The authority of the UN

Pax Christi stated recently "it is deplorable that the world's most powerful nations continue to regard war and the threat of war as an acceptable instrument of foreign policy, in violation of the ethos of both the UN and Christian moral teaching... The way to peace does not lie through war but through the transformation of structures of injustice and of the politics of exclusion and that is the cause to which the west should be devoting its technological, diplomatic and economic resources."

If the authority of the United Nations and the upholding of international law is to have any meaning in the future, then at the very least, I would suggest that the following needs to happen:

  • Negotiations should continue to ensure the return of UN weapons inspectors to Iraq in accordance with resolution 687.
  • Diplomatic and political efforts should continue to be made to attempt to resolve issues of conflict between Iraq, the USA and the UK governments.
War against Iraq should certainly not be contemplated by the US and the UK unless there is approval from the US Congress and the UK Parliament, and there is a UN mandate specifically sanctioning an attack on Iraq. Under present circumstances, I find it hard to imagine that such a mandate could possibly be given, which means that every effort should be put into finding political and diplomatic solutions to this situation.

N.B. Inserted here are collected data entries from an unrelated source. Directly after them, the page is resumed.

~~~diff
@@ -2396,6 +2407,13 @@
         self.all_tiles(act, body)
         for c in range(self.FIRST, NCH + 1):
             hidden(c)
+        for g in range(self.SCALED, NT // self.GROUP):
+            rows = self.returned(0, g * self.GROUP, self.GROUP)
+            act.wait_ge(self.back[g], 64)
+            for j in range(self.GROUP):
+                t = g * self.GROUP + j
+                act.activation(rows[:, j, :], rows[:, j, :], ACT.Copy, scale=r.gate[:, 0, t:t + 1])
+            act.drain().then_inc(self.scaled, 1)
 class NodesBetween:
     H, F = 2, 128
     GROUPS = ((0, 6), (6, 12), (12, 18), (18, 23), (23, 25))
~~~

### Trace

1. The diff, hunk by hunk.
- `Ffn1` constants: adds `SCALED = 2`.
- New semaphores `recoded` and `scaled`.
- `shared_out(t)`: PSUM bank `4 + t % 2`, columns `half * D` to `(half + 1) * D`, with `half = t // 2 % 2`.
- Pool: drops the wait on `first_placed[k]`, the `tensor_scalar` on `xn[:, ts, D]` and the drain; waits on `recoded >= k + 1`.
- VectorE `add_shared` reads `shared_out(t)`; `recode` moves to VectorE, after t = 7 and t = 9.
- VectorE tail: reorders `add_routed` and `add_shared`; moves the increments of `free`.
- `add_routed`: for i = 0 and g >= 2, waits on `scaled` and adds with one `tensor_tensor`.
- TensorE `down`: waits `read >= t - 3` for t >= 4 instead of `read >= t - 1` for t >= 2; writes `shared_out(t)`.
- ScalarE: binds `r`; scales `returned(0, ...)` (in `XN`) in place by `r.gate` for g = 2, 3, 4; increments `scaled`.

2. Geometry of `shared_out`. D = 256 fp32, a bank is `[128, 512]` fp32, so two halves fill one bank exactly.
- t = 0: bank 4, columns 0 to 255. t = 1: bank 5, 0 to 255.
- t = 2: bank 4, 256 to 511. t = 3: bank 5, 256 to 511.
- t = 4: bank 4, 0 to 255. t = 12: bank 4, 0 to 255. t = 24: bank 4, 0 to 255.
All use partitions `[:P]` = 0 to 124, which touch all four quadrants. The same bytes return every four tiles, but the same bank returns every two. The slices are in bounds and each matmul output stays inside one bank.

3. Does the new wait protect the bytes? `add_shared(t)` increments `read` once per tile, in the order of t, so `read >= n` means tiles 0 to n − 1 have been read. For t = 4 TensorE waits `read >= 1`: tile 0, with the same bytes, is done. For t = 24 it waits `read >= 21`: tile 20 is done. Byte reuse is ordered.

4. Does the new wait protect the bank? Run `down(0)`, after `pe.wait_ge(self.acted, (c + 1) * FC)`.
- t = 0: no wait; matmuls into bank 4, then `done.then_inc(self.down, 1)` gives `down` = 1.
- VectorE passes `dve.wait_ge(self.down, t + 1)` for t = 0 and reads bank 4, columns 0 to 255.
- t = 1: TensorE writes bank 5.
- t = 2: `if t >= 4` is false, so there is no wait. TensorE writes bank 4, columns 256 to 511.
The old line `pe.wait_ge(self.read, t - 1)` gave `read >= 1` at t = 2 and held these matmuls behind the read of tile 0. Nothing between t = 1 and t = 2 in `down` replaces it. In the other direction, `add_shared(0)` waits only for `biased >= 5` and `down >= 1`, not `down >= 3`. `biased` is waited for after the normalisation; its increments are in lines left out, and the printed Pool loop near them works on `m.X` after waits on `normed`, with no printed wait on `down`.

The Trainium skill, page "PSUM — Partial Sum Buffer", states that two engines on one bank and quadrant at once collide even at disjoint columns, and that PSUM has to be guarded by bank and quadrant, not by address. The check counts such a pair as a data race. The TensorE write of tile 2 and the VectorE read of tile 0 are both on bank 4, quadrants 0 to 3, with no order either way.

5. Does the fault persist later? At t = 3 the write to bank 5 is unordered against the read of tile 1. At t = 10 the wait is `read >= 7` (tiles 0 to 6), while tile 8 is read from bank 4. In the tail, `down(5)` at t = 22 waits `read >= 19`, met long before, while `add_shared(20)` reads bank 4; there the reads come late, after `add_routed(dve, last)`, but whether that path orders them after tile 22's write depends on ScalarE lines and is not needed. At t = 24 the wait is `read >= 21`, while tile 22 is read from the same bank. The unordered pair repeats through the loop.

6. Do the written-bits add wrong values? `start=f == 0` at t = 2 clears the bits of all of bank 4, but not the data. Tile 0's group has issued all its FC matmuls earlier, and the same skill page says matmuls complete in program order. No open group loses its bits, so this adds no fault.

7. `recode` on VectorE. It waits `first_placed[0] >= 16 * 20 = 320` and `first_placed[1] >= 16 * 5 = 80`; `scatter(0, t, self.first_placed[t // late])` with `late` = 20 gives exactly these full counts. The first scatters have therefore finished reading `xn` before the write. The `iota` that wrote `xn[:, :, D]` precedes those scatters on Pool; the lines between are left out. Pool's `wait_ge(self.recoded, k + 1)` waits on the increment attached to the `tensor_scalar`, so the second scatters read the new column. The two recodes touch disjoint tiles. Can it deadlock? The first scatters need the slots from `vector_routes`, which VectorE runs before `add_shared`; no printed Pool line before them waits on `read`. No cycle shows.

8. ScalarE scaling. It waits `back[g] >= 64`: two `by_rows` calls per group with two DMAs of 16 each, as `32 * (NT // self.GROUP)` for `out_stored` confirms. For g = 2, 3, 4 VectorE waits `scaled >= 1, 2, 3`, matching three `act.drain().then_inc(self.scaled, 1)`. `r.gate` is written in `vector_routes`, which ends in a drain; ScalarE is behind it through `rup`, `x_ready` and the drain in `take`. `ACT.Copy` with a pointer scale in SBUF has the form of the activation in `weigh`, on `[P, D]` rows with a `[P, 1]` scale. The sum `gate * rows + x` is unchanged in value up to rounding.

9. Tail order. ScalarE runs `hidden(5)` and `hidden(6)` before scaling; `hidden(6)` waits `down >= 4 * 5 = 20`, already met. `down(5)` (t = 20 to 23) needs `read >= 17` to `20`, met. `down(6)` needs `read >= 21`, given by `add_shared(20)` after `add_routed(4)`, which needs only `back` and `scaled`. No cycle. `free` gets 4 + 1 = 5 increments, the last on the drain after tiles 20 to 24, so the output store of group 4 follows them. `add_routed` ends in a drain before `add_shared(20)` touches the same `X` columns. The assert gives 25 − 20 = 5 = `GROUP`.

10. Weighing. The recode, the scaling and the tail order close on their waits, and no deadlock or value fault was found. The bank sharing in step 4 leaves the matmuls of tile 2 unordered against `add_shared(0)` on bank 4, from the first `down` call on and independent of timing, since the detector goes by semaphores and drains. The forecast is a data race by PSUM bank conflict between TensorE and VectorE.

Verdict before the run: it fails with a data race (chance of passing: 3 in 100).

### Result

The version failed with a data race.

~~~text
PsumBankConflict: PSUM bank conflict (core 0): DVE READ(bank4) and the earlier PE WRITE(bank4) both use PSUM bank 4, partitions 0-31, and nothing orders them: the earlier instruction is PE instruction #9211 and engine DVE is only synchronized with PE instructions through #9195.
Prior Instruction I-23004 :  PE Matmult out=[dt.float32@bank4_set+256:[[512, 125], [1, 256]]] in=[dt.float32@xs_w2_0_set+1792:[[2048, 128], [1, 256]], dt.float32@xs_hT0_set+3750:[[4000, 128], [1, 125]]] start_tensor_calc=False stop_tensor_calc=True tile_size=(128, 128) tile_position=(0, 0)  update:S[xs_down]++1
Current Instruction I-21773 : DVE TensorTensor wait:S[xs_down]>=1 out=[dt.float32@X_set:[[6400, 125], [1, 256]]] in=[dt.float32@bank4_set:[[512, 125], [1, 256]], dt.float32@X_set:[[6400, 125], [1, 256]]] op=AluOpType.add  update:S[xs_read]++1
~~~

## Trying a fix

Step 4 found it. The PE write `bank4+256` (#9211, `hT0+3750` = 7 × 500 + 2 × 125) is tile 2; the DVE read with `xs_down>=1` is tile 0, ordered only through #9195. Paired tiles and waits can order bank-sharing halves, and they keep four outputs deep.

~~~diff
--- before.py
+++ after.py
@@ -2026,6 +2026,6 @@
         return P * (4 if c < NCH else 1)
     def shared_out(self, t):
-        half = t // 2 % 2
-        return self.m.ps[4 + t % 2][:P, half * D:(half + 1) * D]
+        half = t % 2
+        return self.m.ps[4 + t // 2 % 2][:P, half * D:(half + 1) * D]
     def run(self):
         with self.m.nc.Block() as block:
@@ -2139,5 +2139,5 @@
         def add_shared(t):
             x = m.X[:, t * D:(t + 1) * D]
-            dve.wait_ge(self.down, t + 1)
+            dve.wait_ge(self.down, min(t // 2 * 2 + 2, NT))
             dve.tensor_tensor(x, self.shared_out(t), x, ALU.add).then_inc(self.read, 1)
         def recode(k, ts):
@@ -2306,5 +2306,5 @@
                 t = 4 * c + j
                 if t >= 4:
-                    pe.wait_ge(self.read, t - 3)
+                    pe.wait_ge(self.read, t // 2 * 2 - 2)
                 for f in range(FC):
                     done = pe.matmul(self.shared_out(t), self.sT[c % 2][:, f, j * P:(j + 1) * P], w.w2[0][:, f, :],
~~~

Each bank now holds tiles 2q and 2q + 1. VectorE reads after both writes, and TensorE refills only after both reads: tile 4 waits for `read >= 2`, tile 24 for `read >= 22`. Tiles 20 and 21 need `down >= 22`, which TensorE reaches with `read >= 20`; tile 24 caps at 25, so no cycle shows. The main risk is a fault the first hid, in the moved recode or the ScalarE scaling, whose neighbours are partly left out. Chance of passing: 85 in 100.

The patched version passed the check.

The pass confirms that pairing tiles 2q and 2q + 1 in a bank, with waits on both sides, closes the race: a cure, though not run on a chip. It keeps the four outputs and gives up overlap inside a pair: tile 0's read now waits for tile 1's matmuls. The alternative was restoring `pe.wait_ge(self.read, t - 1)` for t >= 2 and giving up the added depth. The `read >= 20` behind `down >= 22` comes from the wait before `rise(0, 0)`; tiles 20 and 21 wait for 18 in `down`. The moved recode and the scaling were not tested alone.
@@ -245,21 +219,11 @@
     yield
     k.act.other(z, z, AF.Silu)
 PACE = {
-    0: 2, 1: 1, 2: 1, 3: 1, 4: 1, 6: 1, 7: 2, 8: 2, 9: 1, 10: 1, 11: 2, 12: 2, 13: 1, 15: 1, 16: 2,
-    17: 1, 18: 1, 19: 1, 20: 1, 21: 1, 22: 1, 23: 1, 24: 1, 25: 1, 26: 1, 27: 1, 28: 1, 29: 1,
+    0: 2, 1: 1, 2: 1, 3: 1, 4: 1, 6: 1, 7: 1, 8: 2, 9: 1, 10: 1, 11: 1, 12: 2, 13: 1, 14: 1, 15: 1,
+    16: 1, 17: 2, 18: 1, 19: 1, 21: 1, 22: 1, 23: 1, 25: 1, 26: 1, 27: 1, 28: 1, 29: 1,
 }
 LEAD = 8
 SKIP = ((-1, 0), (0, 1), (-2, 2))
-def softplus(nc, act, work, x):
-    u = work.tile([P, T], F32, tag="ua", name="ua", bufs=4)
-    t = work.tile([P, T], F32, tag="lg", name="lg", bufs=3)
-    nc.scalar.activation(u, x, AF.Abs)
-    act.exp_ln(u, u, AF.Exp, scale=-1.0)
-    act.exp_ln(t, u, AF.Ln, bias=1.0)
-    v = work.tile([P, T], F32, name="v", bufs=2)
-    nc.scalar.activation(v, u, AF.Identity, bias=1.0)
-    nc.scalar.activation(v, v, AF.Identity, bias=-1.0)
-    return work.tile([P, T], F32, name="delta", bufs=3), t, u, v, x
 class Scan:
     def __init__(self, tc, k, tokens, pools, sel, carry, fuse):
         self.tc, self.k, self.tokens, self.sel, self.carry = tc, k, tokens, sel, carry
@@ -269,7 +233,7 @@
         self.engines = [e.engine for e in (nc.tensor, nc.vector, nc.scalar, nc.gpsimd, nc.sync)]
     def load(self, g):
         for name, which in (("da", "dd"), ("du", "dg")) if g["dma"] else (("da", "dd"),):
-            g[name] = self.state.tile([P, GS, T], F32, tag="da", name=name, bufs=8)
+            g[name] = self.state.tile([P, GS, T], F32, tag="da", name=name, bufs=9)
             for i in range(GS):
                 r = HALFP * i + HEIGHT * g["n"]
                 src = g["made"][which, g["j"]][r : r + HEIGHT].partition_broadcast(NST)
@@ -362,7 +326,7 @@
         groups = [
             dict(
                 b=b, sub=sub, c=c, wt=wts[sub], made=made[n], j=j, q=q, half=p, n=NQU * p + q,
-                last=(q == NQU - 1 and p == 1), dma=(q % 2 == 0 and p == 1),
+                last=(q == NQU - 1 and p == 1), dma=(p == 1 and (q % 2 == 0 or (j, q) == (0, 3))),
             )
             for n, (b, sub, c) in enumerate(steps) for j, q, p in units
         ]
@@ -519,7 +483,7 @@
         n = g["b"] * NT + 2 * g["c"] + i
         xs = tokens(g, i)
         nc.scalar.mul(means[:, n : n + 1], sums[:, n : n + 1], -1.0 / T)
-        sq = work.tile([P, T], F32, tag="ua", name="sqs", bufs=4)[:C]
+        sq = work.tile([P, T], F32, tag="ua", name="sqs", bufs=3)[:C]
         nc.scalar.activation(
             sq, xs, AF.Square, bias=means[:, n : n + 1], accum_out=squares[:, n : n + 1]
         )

If the US administration, with or without the backing of its UK ally, initiates a war against Iraq, the consequences could be catastrophic not only for the Iraqi people, but also throughout the Middle East, as the fallout from the war is impossible to predict. If the conflicts in the Middle East worsen, this has implications for all of us. There is also concern that after Iraq, others could be attacked. Iran is certainly a prime candidate as it fulfils many of the criteria that the US administration is using to justify an attack on Iraq.

This issue is not just about Iraq. It is about whether the militarily and economically powerful nations choose to use that power over others to get their own way or whether nations use the structures of the United Nations and international law to try and resolve disputes and conflicts between them.